Paul Tourret : Les Grecs emploient le mot « Tycoon », qu’on peut traduire par « nabab », pour décrire une classe d’armateurs pétroliers. En somme, des entrepreneurs géniaux, inventifs, avec un côté grandeur et décadence. Les contraintes de la conteneurisation sont telles qu’elles exigent des armateurs des qualités plus proches de ce que nous appelons des capitaines d’industrie. Et en l’occurrence, il y a quatre qui ont fait la différence : Jacques Saadé, Chang Yung-fa, Gianluigi Aponte et Tung Chao Yung, fondateurs respectifs de CMA CGM, Evergreen, MSC et OCCL.

Ou cet homme a eu une chance inouïe, ou il est une « personnalité plus grande que nature » pour avoir traversé tant des périodes difficiles sans mettre un genou à terre

P. T. : Les premiers armements ont été créés dans les années 70 , aux balbutiements de la conteneurisation. Aponte et Saadé ont eu cette audace de défricher des marchés réputés difficiles. Jacques Saadé a eu une stratégie bien spécifique, faite d’audace commerciale, d’un vrai savoir-faire d’armement (ce jeu de dupes avec les chantiers navals chinois et coréens pour obtenir les meilleurs prix) et d’inventivité pour compenser ses limites financières. Sa façon de faire emprunte aux codes des start-up, réactivité, rapidité et agilité.

Sa politique d’acquisitions, que des bons coups ?

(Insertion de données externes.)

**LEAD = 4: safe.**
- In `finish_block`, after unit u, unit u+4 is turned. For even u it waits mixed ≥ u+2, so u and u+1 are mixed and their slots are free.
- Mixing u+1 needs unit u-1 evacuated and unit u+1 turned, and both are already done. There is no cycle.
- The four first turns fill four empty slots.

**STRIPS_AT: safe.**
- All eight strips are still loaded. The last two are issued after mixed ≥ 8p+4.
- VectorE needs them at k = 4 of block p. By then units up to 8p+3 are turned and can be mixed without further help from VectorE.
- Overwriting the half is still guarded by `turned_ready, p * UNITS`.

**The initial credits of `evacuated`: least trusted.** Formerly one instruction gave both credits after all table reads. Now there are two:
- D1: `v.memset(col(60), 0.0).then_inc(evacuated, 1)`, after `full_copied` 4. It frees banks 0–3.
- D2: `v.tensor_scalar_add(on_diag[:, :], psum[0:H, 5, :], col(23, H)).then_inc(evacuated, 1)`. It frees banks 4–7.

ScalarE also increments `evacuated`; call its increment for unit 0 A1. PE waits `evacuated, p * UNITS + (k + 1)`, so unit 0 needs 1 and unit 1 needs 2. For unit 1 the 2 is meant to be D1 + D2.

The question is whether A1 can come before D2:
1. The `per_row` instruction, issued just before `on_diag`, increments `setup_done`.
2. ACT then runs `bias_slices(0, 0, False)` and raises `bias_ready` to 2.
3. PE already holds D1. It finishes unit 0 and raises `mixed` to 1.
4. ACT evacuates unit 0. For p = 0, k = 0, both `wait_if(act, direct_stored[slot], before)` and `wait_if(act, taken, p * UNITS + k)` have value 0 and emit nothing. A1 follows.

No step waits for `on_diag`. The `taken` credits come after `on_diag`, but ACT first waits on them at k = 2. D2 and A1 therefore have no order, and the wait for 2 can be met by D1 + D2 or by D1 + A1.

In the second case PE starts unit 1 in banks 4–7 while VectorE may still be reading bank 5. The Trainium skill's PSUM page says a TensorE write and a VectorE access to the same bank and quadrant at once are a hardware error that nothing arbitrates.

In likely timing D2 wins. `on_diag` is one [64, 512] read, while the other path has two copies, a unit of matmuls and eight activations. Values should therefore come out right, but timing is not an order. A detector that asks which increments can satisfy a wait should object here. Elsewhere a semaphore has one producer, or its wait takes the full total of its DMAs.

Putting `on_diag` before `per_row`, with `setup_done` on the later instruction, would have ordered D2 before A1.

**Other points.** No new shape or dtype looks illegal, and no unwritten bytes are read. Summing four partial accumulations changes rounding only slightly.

P. T. : Il faut lui reconnaître qu’il va amener la société au plus haut de la ligne régulière française à une époque où les fusions-acquisitions font disparaître bon nombre de maisons européennes. Il part d’un armement méditerranéen avec un seul navire et une ligne. Il est le 19e armement mondial quand il récupère en 1996 la CGM. Et ainsi, à force d’acquisitions malignes, il est, dès 2006, le n° 3 mondial de la conteneurisation.

Vous faisiez allusion à des traits de génie

P. T. : Son pragmatisme et opportunisme dans la façon d’orchestrer ses alliances a surpris plus d’une fois. Il a aussi montré tout son talent en se maintenant à bord et en choisissant lui-même un partenaire financier minoritaire alors que son endettement de 5 Md$ le contraignait à la recapitalisation et à négocier avec 72 banques créancières.

Le pavillon français pour donner le change ?

P. T. : Il a toujours joué ainsi entre plusieurs registres. Quand il invite François Hollande en 2013 pour l’inauguration du Jules-Verne, enregistré sous pavillon français, c’est un acte politique et un fabuleux coup de communication.

Reste l’avenir de cette entreprise. Le rachat d’OOCL par Cosco, qui deviendrait ainsi le 3e acteur de la conteneurisation, questionne son sort.

P. T. : CMA CGM a toujours été victime des points d’interrogation sur son avenir. Le fait qu’elle devienne une probable vicitime du rapprochement entre Cosco et OOCL est un scénario noir. La conteneurisation n’est pas un monde simple, la route est longue et la compétition est mondiale. Mais le monde maritime peut tout à fait supporter 4 acteurs européens dont une Française face à 4 asiatiques…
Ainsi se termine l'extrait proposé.